Dissent by Judge Kleinfeld
GRABER, Circuit Judge:
In this action brought under the Americans with Disabilities Act of 1990 ("ADA"), Plaintiff Martin Vogel timely appeals the district court's award of $600 in attorney's fees following the entry of a default judgment. Defendant Harbor Plaza Center, LLC, originally filed an answer and took other actions but, before trial, failed to appear. The district court eventually struck the answer, entered a default judgment against Defendant, and awarded fees pursuant to a local rule. By eschewing the ordinary considerations that apply when calculating fees in ADA cases, the district court abused its discretion. Accordingly, we vacate the award of fees and remand for reconsideration.
FACTUAL AND PROCEDURAL HISTORY
Plaintiff Martin Vogel is a paraplegic who uses a wheelchair when traveling in public. He visited the Harbor Plaza Shopping Center and, in the parking lot, encountered barriers that prevented him from fully enjoying the shopping center.
In June 2014, Plaintiff filed this action against the shopping center's owner, Defendant Harbor Plaza Center, LLC. He alleged violations of state law and the ADA, and he sought declaratory and injunctive relief, statutory damages, and attorney's fees. In July 2014, Defendant, represented by counsel, filed an answer to the complaint. The court scheduled trial for October 2015. In September 2014, Defendant filed a request to substitute counsel, which the court approved. The request was signed by Defendant's initial lawyer, its new lawyer, and its representative (Defendant's vice-president). Defendant and Defendant's lawyer thereafter stopped appearing. In the meantime, Plaintiff dutifully prepared for trial and, pursuant to the district court's scheduling order, filed motions in limine, a witness list, an exhibit list, and a pretrial brief.
At the scheduled pretrial conference, in September 2015, Defendant and its lawyer failed to appear. Plaintiff expressed concern that Defendant was unaware of the proceedings. The court shared that concern and noted that, in 2005, Defendant's lawyer had been convicted of a federal corruption charge. The court continued the pretrial conference and ordered Plaintiff to provide notice to Defendant's lawyer and to Defendant's representative of the now-postponed conference. Plaintiff provided notice, but Defendant and Defendant's lawyer failed to appear at the continuation *1156of the pretrial conference. The court struck Defendant's answer and ordered that Plaintiff "may proceed by way of entry of default and then default judgment."

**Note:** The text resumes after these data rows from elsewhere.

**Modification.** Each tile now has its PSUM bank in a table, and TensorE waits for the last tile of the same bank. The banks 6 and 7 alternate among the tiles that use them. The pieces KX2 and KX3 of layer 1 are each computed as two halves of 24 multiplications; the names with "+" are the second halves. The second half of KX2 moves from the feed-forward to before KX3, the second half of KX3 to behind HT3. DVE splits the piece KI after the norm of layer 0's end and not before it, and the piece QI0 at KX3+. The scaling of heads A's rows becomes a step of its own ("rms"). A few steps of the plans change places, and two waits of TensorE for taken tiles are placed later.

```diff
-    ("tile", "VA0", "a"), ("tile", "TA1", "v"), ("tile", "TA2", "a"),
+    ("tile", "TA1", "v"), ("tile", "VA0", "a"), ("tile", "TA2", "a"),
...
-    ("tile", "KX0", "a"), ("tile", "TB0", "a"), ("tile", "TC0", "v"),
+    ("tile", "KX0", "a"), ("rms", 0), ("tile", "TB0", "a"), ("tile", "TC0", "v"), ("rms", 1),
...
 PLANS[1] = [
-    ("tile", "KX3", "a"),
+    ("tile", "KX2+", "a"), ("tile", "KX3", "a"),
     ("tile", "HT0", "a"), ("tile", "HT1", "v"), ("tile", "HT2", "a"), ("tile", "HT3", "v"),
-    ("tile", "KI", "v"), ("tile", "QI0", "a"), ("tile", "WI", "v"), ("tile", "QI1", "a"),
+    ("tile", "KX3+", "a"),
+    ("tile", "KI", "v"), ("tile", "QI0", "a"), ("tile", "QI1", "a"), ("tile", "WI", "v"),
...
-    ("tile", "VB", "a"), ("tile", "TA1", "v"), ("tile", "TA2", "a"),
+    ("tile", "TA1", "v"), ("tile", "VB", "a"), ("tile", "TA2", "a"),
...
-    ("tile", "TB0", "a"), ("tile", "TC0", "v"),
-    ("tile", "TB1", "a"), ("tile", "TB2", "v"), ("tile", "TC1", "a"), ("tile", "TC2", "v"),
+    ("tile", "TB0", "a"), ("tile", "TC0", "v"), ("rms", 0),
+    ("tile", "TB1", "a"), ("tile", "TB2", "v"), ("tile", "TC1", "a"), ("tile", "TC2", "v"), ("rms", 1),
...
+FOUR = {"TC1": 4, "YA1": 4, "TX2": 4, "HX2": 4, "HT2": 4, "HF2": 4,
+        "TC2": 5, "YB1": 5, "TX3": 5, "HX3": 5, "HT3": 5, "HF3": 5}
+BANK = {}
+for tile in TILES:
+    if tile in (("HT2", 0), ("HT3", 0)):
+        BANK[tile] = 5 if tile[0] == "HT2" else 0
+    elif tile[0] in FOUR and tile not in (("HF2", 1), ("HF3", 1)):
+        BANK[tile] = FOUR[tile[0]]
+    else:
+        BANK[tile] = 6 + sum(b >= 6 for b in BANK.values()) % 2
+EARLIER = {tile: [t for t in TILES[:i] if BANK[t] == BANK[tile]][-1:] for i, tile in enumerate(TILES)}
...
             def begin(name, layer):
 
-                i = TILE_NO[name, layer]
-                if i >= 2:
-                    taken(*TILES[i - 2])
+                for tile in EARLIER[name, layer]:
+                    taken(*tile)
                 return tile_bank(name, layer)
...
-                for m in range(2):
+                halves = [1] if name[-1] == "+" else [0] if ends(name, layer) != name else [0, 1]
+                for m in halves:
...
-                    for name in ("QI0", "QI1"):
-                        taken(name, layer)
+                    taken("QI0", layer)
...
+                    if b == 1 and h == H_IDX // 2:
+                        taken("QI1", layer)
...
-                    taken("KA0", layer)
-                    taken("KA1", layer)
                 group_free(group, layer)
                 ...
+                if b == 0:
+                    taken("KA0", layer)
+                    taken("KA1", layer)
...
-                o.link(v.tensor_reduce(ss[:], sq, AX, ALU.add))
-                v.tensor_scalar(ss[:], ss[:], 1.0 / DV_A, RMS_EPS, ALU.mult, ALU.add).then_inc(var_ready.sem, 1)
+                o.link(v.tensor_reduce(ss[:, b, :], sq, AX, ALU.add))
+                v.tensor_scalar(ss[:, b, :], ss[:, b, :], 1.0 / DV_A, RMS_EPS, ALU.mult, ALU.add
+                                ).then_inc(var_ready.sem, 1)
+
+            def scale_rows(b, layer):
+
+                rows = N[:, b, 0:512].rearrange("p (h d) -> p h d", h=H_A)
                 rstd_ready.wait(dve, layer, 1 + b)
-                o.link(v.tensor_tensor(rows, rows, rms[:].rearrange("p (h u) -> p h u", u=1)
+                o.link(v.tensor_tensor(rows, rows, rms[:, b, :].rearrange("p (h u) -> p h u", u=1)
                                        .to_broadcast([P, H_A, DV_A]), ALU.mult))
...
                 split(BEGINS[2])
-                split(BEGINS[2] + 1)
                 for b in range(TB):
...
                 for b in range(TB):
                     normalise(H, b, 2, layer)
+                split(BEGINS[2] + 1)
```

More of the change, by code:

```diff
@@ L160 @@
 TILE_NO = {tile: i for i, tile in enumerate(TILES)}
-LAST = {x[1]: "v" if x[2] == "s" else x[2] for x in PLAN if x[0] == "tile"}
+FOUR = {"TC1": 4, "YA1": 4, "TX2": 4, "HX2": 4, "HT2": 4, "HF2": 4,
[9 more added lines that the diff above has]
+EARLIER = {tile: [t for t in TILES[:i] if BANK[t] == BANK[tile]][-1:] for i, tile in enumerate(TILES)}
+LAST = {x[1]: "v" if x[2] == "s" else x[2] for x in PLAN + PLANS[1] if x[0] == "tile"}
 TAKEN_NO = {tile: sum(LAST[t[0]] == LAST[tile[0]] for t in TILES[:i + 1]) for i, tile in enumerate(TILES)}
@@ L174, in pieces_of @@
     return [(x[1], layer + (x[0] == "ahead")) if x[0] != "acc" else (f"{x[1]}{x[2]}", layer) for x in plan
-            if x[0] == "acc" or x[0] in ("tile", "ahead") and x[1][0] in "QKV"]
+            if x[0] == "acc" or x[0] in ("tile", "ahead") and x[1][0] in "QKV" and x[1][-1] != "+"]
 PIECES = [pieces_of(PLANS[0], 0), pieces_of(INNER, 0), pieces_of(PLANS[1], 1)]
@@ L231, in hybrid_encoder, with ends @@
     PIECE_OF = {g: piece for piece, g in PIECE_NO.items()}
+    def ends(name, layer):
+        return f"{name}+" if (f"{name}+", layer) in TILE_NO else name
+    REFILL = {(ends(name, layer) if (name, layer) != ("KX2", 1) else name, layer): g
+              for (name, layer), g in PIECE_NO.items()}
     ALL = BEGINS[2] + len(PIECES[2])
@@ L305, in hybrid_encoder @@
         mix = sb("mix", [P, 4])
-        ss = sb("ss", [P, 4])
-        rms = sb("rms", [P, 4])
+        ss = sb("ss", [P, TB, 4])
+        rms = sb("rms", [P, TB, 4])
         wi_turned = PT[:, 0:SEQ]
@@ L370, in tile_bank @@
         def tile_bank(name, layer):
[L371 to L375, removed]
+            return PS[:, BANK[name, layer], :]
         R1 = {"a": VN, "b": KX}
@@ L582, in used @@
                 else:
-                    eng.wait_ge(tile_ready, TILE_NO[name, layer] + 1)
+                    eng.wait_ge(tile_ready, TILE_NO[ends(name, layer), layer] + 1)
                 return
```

Plaintiff filed an ex parte application for default, which the court entered. But Plaintiff remained concerned that Defendant was unaware of the proceedings. Instead of filing a motion for default judgment, Plaintiff filed an ex parte application for the court to reschedule the pretrial conference and to order Defendant's representative to appear personally. The district court denied the application without explanation. The court later ordered Plaintiff, upon pain of dismissal, to file a motion for default judgment.

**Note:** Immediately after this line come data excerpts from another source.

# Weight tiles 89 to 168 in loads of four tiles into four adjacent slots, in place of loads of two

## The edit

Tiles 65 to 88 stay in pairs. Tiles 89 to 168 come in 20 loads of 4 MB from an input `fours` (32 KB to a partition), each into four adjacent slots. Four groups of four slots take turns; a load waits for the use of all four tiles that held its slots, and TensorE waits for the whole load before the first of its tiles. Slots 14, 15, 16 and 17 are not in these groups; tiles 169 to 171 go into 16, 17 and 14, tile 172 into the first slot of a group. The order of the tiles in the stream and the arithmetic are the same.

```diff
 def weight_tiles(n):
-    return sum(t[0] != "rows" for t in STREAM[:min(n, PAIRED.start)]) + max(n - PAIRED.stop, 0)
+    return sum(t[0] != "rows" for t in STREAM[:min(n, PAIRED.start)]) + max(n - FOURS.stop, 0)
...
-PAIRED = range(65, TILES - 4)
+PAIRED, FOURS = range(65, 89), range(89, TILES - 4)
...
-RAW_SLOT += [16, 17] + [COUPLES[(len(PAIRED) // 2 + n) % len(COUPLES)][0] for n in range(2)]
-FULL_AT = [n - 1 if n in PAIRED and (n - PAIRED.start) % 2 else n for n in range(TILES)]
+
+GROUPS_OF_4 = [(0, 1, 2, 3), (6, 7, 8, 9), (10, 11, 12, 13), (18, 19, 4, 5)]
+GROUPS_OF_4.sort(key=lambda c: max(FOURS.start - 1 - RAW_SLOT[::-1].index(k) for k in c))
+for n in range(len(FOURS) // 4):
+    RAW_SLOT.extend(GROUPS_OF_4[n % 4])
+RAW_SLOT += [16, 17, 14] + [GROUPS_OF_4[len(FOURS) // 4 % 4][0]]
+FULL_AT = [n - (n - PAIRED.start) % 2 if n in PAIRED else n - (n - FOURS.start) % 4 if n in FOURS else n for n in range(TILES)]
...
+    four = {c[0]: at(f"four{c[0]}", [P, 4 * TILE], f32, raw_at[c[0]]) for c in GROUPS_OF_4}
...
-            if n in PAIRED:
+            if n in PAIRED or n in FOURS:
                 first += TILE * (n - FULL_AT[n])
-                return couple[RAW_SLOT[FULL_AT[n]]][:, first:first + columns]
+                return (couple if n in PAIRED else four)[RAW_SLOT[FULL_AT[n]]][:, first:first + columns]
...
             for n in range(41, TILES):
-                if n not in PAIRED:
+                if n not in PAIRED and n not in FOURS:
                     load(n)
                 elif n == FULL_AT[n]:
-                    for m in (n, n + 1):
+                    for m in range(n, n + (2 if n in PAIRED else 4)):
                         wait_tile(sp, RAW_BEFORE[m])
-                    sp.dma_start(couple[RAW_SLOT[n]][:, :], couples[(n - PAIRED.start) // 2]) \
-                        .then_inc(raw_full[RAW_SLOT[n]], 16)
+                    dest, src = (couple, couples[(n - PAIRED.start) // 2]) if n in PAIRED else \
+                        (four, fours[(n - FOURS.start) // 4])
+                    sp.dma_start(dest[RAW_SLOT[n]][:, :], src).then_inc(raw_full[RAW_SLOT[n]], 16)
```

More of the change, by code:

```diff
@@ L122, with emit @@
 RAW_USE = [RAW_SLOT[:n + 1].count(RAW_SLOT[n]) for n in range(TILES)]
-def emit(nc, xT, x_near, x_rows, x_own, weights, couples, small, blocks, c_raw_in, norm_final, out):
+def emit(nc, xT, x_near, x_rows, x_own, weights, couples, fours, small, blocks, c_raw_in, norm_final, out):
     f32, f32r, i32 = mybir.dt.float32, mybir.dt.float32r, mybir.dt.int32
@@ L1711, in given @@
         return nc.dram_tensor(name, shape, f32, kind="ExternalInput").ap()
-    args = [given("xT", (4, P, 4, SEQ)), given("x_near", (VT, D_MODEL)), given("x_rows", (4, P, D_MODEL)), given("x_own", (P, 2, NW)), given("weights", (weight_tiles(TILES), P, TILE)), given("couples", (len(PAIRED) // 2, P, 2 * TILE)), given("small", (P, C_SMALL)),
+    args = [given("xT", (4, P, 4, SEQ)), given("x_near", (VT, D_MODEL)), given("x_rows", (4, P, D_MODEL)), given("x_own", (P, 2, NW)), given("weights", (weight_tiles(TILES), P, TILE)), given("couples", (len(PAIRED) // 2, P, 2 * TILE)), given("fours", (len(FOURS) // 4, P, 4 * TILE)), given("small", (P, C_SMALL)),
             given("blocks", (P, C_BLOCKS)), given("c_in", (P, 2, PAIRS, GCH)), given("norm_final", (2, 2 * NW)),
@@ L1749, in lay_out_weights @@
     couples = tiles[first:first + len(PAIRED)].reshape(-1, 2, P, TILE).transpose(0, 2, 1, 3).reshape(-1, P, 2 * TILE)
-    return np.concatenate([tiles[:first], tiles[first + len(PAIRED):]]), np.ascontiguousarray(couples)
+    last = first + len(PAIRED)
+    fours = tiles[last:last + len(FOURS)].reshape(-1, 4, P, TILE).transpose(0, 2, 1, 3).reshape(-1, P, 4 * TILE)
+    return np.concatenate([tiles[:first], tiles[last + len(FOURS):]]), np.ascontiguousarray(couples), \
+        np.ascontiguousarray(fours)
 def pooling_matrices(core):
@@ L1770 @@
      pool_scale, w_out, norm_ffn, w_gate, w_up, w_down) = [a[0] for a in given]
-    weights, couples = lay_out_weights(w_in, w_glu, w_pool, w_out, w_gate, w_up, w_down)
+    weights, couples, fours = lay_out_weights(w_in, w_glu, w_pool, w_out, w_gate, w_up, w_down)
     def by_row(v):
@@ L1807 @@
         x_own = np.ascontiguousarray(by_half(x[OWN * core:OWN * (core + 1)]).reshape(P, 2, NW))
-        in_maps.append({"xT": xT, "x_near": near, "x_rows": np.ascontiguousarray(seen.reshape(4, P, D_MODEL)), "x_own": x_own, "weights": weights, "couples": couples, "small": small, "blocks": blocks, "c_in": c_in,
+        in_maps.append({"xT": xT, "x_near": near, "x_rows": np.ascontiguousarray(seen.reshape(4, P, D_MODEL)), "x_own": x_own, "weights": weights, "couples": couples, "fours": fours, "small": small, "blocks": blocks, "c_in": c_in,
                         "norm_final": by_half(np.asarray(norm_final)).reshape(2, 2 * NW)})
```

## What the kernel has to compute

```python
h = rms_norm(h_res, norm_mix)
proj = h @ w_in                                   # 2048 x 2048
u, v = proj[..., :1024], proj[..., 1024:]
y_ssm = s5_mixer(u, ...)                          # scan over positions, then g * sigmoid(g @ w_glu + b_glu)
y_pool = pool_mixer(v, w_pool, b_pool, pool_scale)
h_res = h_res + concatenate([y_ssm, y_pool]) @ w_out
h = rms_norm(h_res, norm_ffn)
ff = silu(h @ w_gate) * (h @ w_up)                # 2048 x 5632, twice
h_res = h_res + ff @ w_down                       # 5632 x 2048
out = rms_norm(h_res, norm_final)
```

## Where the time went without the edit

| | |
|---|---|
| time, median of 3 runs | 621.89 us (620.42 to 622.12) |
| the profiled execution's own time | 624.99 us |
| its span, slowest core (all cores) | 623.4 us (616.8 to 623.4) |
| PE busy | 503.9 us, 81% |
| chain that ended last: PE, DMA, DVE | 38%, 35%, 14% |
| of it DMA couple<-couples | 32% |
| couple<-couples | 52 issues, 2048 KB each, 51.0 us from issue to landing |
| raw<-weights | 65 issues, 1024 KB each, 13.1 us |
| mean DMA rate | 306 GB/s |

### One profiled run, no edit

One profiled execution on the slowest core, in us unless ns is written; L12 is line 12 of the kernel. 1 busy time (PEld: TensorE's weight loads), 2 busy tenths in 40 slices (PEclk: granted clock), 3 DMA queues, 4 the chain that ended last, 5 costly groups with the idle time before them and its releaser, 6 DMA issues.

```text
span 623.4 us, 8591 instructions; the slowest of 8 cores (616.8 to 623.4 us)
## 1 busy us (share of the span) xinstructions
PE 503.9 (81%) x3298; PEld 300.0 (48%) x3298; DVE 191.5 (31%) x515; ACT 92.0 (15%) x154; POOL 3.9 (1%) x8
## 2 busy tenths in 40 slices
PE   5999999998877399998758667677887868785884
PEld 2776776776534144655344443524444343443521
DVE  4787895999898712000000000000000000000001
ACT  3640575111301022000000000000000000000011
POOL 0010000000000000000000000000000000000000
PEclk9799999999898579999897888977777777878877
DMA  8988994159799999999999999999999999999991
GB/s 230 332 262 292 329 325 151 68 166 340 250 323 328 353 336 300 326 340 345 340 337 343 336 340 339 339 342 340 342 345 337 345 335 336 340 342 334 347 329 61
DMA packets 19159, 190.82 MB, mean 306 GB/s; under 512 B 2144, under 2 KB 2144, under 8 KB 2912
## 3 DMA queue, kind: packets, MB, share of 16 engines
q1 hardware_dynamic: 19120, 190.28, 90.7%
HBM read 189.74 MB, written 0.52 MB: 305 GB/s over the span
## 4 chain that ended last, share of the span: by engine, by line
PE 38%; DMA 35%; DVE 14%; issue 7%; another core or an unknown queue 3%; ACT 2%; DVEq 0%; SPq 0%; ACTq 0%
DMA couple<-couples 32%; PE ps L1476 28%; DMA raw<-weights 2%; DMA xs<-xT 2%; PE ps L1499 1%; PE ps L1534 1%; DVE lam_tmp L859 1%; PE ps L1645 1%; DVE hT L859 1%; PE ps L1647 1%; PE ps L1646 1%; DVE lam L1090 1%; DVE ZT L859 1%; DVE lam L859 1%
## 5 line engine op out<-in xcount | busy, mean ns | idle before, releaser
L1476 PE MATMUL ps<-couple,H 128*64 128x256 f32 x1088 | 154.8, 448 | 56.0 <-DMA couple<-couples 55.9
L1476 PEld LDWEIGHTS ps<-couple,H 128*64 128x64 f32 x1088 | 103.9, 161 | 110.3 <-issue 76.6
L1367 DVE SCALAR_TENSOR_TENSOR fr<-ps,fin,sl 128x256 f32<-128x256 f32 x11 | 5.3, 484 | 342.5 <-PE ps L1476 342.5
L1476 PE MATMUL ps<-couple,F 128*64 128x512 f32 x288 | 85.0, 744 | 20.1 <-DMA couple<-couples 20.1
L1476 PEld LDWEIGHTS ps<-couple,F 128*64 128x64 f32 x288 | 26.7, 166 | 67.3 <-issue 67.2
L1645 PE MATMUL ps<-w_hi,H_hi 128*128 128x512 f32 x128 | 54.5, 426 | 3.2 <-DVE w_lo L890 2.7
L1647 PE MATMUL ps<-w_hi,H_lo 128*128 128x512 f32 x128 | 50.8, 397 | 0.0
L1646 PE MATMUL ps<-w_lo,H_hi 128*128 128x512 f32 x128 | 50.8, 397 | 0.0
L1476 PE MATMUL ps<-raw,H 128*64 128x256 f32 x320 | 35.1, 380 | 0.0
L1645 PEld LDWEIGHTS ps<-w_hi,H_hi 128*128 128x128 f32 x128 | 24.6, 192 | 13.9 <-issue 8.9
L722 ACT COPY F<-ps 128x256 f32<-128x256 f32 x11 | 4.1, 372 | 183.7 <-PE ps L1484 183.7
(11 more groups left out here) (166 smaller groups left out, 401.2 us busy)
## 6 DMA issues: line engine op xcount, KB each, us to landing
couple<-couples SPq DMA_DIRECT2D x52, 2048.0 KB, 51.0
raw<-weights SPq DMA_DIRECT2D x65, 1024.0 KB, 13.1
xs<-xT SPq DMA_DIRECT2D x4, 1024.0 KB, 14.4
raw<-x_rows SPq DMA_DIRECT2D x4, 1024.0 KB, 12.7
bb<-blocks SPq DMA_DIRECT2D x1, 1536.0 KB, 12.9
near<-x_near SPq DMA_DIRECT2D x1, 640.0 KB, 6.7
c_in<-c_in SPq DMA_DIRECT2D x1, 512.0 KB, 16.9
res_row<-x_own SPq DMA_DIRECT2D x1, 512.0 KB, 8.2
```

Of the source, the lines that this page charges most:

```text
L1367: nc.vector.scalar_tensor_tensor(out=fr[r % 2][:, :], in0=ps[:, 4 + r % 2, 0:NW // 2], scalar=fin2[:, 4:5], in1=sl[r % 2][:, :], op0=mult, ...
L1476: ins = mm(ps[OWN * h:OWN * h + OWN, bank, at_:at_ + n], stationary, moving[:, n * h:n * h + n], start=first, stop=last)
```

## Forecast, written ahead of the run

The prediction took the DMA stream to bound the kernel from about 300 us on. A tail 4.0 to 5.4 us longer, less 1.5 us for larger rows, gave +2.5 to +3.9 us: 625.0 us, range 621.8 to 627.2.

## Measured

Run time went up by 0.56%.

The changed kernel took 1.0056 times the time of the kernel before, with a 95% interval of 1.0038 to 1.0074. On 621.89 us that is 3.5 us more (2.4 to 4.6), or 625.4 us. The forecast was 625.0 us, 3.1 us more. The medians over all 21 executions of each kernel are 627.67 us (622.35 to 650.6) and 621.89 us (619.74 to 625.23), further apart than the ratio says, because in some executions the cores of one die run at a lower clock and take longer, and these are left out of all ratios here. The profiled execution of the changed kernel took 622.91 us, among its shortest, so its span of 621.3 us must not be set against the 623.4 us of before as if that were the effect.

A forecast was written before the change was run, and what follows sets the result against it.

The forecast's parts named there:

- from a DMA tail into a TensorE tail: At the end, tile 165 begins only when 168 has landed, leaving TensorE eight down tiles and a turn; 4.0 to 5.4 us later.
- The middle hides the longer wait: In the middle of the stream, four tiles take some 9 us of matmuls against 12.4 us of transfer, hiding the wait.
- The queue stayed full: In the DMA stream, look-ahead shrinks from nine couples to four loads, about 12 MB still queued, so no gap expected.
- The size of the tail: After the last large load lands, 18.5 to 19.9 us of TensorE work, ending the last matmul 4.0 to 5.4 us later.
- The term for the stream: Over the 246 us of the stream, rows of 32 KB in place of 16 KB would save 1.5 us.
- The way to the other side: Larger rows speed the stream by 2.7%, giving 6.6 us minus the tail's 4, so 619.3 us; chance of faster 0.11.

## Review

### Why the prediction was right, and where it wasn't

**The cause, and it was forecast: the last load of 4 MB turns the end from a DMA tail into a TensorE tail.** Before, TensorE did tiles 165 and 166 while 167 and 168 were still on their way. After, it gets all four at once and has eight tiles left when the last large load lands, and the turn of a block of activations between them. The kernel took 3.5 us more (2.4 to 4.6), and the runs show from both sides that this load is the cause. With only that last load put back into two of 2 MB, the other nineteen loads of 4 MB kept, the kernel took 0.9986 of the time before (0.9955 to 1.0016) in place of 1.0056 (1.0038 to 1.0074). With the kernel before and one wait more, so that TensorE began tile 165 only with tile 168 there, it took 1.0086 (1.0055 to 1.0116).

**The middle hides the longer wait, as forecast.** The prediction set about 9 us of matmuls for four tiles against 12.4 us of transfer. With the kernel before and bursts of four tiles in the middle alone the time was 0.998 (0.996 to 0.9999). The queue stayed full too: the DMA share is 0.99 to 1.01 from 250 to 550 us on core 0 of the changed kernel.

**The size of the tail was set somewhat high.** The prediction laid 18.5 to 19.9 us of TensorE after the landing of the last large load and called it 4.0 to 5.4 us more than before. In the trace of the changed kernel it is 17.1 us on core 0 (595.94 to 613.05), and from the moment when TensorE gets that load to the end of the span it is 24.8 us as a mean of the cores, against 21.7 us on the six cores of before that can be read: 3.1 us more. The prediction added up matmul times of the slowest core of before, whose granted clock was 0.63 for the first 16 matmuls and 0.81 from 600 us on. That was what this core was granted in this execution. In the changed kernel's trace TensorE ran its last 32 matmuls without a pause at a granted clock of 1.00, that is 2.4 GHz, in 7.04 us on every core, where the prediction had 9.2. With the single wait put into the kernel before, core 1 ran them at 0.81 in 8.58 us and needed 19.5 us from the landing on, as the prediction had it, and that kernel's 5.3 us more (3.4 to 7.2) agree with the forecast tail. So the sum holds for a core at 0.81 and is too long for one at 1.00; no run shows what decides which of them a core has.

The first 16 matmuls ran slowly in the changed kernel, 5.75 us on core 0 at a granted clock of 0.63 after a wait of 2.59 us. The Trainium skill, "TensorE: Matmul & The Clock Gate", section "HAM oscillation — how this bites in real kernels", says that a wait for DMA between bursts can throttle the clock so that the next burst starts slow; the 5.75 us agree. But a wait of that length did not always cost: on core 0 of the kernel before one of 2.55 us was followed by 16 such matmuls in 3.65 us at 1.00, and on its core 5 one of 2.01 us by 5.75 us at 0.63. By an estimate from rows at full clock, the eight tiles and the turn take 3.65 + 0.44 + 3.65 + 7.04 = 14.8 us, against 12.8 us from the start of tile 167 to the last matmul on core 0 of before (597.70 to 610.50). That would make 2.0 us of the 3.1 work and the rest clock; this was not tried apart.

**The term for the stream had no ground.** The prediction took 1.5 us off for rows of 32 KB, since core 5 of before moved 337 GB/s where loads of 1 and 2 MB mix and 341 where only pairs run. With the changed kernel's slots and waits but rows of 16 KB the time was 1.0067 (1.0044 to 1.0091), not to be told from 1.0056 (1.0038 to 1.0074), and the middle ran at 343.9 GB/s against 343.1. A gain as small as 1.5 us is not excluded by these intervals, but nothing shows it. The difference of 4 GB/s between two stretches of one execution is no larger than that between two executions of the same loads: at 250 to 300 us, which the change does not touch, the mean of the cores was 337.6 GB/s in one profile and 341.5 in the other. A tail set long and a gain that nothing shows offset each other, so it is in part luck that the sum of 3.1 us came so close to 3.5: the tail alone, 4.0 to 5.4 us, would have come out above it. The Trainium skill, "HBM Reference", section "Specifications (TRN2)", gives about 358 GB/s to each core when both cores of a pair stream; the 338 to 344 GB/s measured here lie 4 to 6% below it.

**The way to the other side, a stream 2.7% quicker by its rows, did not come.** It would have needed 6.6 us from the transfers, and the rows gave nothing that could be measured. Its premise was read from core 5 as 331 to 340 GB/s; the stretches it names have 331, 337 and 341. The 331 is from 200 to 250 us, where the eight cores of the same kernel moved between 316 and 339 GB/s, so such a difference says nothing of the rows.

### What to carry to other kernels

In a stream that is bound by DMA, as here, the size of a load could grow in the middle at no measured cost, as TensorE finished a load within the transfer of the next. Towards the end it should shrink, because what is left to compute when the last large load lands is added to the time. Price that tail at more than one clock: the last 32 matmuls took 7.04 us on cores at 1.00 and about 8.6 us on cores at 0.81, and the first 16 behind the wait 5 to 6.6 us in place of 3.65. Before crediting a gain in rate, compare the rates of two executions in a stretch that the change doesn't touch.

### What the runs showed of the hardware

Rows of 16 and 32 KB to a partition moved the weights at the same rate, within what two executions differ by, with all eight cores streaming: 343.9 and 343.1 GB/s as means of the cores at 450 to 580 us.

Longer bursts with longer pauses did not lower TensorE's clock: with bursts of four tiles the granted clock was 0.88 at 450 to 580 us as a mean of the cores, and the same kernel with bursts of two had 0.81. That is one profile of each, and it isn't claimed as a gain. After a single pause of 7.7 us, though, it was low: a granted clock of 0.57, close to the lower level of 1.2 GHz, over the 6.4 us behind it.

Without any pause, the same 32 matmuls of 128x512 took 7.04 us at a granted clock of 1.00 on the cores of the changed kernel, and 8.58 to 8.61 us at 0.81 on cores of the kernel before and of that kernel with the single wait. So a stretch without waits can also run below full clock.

Plaintiff then filed a motion for default judgment, seeking injunctive relief, statutory damages, attorney's fees, and costs. Plaintiff sought $36,671.25 in attorney's fees. In an attached declaration, Plaintiff's lawyer provided the court with a seven-page itemized list of the work that his firm had performed.
The district court granted Plaintiff's motion for default judgment. The court entered an injunction ordering Defendant to make specific structural changes to the parking lot:
(1) install a handicap and van-accessible parking stall with a width greater than or equal to 132 inches, with (a) appropriate signage; (b) a curb cut offering walkway access to the entrance of Defendant's Shopping Center located at 13011-13129 Harbor Boulevard, Garden Grove, CA 92843; and (c) an adjacent access aisle at least 60 inches wide that is nearly level in all directions to the parking spaces they serve, with a slope no steeper than 2.082%; and (2) ensure that no disabled parking spaces have slopes or cross-slopes exceeding 2.082% due to encroaching build-up curb ramps.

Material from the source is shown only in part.